Households and businesses played a key role in reducing peak demand and capping wholesale electricity costs in South Australia last month, with data showing that rooftop solar played a major role in reducing and deferring demand peaks in the midst of the heatwave.
Solar Citizens states that rooftop solar was providing more capacity at the demand peak than would have been offered by the now-closed Northern coal-fired power station in Port Augusta.
Because of the rooftop solar capacity, and because a large chunk of it is consumed on site within the household or business that has installed the solar, grid demand (the part that needs to be actively managed by the grid operator) did not actually peak until after 6pm on both a Thursday and Friday in mid-January.
On that Thursday, solar owners produced more power than the capacity of the now-closed Northern coal-fired power station in Port Augusta (see top graph, courtesy of Dylan McConnell of the Climate and Energy College) when grid demand would have peaked just after 3pm on Thursday without the state’s solar.
“Without solar, demand on the grid would have peaked just after 3pm on Thursday,” Dan Spencer, the South Australia campaigner for Solar Citizens said in a statement.
“Instead, rooftop solar provided more power than the now-closed Northern power station in Port Augusta, keeping the lights on with clean energy.”
And on Friday, he noted, rooftop solar reduced the peak by 358.6MW “far exceeding the capacity of the government’s new backup generators.”
Indeed, as energy analyst Simon Holmes a Court notes in this separate piece, the emergency back-up diesel generators ordered by the South Australia government have yet to be switched on, despite claims by federal energy minister Josh Frydenberg.
The results from the rooftop solar capacity in South Australia are not unusual. State network operators and grid owners have reported for the last few years that rooftop solar has pushed back the peaks from mid to late afternoon to early evening.
And, for the first time in more than a century of grid power supplies, it is the customers who are having a major influence on this – a phenomenon that is set to grow as rooftop solar and other “distributed generation” grows to near 50 percent of all supply within a few decades.
“Everyday people generating their own clean power meant that peak demand was pushed back by more than 4 hours until after 7pm on Thursday and by nearly 3 hours on Friday,” Spencer wrote.
Spencer said the failure of Victorian coal plant Loy Yang B during the heatwave on Thursday highlights the need for South Australia to continue investing in renewable energy with storage.
“The failure of Victorian coal during the heatwave meant prices went up for South Australians. With a state election just around the corner, we’re calling on all parties to increase South Australia’s renewable target to bring more local renewables with storage to SA.
“Along with raising South Australia’s renewables target, we’re calling on all South Australian politicians to do more to make cost-cutting rooftop solar accessible to all South Australians,” Spencer said.

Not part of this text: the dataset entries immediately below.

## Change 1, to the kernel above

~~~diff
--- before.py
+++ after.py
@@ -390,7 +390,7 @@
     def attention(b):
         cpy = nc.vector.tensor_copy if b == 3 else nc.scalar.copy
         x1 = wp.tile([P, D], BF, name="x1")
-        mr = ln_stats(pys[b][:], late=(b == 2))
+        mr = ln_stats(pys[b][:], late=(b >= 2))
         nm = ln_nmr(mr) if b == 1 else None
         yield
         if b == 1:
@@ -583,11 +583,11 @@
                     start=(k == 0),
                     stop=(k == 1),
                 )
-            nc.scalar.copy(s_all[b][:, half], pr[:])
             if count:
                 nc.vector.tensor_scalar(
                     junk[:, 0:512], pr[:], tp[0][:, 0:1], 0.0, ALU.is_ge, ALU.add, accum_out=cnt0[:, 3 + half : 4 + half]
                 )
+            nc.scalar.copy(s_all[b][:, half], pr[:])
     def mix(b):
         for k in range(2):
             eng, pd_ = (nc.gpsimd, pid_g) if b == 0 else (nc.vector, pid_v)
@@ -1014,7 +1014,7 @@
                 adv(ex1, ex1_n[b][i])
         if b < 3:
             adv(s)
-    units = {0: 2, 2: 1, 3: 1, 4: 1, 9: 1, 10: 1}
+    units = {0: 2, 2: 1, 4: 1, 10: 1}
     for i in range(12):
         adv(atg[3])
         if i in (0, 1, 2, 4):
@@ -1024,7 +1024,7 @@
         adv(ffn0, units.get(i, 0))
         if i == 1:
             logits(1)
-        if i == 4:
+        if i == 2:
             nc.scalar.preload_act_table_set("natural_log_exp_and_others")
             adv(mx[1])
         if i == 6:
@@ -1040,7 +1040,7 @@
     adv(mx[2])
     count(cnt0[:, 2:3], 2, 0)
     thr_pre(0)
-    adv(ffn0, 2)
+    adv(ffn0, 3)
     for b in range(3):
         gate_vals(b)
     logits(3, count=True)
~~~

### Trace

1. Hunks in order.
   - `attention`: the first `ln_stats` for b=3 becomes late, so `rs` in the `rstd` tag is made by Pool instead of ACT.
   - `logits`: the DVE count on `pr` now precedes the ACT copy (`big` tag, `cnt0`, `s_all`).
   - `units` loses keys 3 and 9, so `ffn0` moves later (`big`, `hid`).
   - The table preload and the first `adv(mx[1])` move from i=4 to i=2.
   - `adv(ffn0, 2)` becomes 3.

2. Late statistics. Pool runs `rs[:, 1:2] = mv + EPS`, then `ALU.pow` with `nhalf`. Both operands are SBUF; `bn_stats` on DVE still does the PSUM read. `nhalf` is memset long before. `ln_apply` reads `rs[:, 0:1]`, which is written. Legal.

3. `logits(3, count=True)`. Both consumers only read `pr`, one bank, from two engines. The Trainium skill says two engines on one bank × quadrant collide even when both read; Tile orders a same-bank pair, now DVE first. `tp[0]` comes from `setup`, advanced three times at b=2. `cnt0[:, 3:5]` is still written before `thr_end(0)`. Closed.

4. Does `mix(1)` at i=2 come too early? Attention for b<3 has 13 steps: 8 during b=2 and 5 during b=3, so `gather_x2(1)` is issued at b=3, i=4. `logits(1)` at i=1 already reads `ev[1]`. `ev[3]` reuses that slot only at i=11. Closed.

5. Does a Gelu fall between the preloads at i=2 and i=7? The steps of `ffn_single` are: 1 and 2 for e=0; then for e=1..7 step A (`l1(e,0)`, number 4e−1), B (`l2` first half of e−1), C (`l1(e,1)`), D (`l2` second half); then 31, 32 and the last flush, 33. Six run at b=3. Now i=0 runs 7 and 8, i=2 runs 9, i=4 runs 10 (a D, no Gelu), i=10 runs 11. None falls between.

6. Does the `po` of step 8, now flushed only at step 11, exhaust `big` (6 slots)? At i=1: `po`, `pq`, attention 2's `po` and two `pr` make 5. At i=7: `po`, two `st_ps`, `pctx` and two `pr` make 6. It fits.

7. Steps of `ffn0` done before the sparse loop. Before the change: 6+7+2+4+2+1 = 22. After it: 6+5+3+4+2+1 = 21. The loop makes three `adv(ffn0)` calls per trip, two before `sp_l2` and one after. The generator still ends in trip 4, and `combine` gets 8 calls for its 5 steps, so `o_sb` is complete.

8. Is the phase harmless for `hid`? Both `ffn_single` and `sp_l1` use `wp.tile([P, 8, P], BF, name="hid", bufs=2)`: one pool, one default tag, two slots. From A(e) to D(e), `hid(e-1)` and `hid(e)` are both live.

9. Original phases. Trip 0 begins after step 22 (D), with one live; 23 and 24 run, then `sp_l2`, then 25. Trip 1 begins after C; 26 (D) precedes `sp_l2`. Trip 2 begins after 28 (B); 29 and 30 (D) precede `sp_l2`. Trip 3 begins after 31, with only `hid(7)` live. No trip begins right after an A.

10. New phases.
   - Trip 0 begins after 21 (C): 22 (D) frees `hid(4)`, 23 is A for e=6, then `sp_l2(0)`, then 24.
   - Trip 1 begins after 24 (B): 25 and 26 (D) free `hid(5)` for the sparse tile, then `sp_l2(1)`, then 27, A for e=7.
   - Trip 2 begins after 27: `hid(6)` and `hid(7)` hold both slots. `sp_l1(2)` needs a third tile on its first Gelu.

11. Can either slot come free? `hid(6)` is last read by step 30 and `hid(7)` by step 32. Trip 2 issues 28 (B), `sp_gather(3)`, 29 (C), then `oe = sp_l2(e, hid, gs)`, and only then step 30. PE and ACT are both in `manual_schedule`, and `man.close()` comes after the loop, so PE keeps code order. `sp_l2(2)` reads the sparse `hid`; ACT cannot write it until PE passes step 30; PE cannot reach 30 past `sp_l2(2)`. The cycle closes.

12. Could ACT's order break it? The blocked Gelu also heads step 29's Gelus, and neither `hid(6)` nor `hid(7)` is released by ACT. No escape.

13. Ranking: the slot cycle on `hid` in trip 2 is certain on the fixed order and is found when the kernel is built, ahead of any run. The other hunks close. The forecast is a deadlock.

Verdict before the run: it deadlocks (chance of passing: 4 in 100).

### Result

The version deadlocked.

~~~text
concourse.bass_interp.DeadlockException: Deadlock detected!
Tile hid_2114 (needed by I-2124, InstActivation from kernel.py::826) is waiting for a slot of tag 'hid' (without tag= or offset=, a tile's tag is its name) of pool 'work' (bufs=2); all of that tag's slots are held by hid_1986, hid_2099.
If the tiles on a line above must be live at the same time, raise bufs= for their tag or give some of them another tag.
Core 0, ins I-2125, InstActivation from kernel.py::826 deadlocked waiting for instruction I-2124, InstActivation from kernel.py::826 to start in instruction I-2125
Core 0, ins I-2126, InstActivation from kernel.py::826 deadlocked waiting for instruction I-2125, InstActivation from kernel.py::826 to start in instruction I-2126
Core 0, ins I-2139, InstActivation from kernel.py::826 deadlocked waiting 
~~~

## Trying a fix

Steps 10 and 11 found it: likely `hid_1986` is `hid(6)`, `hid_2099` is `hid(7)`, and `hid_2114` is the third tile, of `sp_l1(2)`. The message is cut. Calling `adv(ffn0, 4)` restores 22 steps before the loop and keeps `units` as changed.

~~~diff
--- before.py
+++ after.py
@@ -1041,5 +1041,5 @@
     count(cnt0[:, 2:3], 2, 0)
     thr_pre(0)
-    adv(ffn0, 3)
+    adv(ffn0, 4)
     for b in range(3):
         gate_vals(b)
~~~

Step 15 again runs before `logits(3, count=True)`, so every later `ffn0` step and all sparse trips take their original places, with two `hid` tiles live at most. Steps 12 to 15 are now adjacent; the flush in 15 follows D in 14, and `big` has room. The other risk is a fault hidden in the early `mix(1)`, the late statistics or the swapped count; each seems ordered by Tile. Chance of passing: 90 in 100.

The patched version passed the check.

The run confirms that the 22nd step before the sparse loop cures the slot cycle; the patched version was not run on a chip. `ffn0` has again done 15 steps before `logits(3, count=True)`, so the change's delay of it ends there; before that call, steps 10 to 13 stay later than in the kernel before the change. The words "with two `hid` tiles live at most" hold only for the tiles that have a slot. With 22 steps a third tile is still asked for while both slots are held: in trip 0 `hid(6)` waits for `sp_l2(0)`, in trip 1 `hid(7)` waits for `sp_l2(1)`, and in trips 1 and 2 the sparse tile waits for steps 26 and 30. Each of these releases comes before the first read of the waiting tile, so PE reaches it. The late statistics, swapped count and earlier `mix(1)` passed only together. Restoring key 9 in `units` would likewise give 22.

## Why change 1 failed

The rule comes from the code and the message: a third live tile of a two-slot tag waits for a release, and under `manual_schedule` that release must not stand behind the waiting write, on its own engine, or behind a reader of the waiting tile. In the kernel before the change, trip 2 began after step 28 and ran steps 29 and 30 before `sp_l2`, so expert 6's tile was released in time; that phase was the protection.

“More accessible solar means that more people will be able to take back control of their electricity bills while helping to safeguard the grid.”
South Australia has some 730MW of rooftop solar across the state, and is about to become a major player in utility-scale solar, with the opening of the 6MW Whyalla solar farm, and another 500MW being built or planned at Bungala (Port Augusta), Whyalla steel, and Tailem Bend.
Spencer has been a key campaigner for the Aurora solar thermal project, which will deliver 150MW of capacity, and more than 800MWh of storage, from a new solar tower and molten salt storage facility near Port Augusta.
The Port August office for US developer SolarReserve, is to be formally opened by Premier Jay Weatherill on Tuesday.